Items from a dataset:
________________________

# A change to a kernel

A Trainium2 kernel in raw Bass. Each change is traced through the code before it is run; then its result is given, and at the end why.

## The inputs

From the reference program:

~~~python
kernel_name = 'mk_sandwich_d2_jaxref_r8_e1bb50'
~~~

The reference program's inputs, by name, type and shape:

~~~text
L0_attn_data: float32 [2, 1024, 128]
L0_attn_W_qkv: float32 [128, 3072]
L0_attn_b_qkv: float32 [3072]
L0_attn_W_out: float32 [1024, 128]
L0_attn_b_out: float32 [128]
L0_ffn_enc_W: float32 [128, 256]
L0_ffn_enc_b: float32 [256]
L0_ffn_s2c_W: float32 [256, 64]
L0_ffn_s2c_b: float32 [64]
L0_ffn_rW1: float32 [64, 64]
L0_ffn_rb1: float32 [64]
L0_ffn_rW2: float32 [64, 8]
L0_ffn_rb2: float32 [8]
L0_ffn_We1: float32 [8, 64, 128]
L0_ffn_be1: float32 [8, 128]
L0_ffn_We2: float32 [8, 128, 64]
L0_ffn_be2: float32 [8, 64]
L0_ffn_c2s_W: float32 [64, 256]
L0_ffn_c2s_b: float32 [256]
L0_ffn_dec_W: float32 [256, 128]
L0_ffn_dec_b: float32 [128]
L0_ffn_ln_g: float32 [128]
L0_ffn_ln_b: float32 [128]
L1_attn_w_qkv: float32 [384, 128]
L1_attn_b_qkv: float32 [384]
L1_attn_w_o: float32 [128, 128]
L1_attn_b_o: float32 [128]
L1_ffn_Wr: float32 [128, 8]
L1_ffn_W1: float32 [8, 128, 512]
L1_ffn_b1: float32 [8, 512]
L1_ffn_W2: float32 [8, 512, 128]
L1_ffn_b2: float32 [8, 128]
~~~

________________________

TASK GOAL:
Say how many lines in the records hold the string "inputs". Give no other words.

COMPLETED EXERCISE:
2